Kasus kekerasan dan pelecehan seksual di Indonesia terus menunjukkan angka yang mengkhawatirkan dan menyisakan luka yang dalam, terutama bagi perempuan. Catatan Tahunan Komnas Perempuan 2024 mencatat 445.502 kasus kekerasan terhadap perempuan. Sementara itu, data SIMFONI PPA mencatat 6.918 laporan dari Januari hingga April 2025, dengan 86% korban adalah perempuan. Ini menegaskan bahwa tubuh dan martabat perempuan belum sepenuhnya aman, bahkan di ruang yang seharusnya melindungi.
Kasus “Fantasi Sedarah” menjadi bukti nyata dari bentuk kekerasan seksual yang semakin berkembang di ruang digital. Grup Facebook ini berisi puluhan ribu anggota yang memperdagangkan konten pornografi, dengan korban utama perempuan dan anak-anak. Kekerasan tidak lagi terjadi secara fisik, tetapi juga lewat media dan teknologi. Negara harus menanggapi fenomena ini dengan keseriusan dan respons cepat lintas sektor.

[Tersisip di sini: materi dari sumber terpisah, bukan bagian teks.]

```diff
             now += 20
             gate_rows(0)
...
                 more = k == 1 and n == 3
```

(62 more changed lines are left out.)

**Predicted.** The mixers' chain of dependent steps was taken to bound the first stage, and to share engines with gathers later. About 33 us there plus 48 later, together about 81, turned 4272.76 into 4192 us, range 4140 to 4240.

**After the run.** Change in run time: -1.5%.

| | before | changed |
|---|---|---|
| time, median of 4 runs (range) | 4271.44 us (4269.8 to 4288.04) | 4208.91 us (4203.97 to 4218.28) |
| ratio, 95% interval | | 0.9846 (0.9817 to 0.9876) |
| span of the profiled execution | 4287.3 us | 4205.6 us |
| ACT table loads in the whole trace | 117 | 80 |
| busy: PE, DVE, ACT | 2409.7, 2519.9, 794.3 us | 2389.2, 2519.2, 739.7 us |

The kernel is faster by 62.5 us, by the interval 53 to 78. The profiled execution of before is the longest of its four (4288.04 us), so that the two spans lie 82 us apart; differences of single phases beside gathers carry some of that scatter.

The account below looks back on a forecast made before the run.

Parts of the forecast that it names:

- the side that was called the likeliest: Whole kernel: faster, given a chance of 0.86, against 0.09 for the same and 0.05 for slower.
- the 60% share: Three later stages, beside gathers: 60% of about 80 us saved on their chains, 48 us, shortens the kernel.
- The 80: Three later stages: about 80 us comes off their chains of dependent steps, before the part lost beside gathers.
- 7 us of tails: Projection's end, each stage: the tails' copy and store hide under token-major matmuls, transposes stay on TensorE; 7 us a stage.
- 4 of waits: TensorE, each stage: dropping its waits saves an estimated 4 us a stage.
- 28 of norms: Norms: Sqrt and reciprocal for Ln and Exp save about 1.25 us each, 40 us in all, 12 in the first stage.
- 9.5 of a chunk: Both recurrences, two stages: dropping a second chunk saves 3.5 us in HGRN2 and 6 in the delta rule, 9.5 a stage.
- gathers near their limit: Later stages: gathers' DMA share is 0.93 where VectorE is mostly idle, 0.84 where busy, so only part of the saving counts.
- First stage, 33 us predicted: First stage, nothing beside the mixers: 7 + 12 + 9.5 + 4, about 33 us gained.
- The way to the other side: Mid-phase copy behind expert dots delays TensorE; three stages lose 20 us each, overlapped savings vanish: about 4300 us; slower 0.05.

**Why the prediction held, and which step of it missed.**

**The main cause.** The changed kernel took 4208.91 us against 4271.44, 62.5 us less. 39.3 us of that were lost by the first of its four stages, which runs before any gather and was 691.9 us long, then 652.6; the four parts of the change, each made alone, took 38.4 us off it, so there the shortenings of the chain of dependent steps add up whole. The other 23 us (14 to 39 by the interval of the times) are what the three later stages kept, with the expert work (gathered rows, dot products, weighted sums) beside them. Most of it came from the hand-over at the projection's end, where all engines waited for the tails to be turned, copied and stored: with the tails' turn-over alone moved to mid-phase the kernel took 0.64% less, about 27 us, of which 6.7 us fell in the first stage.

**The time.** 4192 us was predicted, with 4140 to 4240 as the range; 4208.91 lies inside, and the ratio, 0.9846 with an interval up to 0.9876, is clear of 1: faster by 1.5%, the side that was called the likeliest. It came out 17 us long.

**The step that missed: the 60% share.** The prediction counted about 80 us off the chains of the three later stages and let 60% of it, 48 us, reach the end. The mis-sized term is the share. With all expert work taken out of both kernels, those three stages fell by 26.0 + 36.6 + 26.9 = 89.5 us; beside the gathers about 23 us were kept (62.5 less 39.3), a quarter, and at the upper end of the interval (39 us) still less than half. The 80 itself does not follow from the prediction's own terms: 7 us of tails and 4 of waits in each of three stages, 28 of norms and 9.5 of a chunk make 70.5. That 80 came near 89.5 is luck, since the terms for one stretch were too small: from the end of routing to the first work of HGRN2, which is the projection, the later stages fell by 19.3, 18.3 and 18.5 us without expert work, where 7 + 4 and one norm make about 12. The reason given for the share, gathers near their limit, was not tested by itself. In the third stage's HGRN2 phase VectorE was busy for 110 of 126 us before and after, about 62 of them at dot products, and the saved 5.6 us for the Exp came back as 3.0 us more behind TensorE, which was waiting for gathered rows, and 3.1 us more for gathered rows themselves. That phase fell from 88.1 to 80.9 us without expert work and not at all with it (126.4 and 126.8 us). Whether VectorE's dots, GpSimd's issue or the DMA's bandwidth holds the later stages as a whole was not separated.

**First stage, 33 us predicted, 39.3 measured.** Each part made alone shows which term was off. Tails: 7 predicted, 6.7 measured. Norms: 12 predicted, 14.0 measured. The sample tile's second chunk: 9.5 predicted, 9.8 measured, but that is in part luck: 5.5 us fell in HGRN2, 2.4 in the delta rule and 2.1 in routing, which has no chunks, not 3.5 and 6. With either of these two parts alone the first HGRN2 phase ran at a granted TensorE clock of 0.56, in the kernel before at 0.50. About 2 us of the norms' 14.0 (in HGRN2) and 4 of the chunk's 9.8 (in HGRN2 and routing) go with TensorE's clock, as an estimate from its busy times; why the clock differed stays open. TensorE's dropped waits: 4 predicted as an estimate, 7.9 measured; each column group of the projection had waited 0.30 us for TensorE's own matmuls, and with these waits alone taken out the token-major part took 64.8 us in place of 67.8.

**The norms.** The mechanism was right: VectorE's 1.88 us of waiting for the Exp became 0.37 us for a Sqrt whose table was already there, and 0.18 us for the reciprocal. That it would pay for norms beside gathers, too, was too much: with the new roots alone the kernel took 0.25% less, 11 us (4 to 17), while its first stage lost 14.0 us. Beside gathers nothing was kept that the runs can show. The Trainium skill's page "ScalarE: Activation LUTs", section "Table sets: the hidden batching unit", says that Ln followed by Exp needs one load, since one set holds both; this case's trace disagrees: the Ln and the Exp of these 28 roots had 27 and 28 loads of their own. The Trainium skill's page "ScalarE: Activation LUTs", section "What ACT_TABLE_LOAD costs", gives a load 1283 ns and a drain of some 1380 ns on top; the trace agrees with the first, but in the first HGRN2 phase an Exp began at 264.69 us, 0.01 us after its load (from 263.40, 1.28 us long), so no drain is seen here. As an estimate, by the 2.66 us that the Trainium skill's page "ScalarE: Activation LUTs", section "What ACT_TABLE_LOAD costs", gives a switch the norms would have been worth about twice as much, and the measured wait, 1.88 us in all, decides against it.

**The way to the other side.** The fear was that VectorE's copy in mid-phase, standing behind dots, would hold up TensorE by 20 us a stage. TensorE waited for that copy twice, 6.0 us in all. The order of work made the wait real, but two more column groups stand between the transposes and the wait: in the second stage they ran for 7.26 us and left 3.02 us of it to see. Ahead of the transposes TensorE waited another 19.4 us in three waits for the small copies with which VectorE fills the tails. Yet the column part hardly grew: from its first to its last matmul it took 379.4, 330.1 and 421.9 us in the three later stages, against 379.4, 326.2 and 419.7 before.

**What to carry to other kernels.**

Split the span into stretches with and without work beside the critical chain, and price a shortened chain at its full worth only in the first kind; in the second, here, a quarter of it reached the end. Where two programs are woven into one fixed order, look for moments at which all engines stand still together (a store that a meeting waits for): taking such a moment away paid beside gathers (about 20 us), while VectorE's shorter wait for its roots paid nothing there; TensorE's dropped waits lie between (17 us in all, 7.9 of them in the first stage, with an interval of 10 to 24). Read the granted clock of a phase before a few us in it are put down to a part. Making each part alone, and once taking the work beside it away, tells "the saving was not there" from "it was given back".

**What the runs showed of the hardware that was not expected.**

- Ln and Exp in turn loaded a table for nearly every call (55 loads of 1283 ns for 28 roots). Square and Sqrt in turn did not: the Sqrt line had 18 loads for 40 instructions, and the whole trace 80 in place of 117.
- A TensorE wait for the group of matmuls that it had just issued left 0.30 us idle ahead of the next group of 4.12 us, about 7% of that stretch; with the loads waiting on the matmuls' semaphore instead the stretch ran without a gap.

Perempuan selalu dituntut untuk berpakaian “sopan”, seolah kekerasan timbul dari cara berpakaian. Sementara itu, laki-laki tak sepenuhnya mendapat edukasi untuk mengendalikan pandangan dan perilaku. Sikap masyarakat yang menyalahkan korban justru memperkuat budaya bisu terhadap kekerasan seksual. Akhirnya banyak korban memilih untuk diam karena tekanan sosial. Hal ini menunjukkan bahwa perlindungan hukum belum sepenuhnya berpihak pada korban, meski Undang-Undang Tindak Pidana Kekerasan Seksual (UU TPKS) telah disahkan.
Pencegahan kekerasan seksual tidak bisa hanya mengandalkan hukum, tetapi perlu edukasi yang menyeluruh. Edukasi selama ini terlalu membebani perempuan agar waspada, tapi mengabaikan peran laki-laki. Padahal, laki-laki harus terlibat sebagai bagian dari solusi. Materi tentang persetujuan, kontrol diri, dan menghargai tubuh orang lain harus diajarkan sejak dini. Pendekatan berbasis komunitas juga bisa menjadi solusi untuk membangun sistem perlindungan yang lebih tangguh dan responsif.
Sudah waktunya narasi moral yang hanya membebani perempuan diakhiri. Menjaga tubuh dan keselamatan diri bukan tugas perempuan semata. Laki-laki pun harus bertanggung jawab atas perilaku dan cara pandangnya. Tidak ada pakaian yang layak disalahkan atas tindakan kriminal. Yang perlu dibenahi adalah mentalitas yang memposisikan perempuan sebagai objek.
Perempuan berhak untuk hidup aman dan bermartabat di mana pun mereka berada, baik di rumah, sekolah, tempat kerja, hingga ruang digital. Perlindungan terhadap perempuan bukan bentuk keistimewaan, melainkan pemenuhan hak dan keadilan. Selama budaya menyalahkan korban dan ketimpangan edukasi masih terjadi, maka kekerasan akan terus berulang. Oleh sebab itu, perubahan harus dimulai dari semua lini, baik dari rumah, dari sekolah, dan dari cara kita memandang perempuan.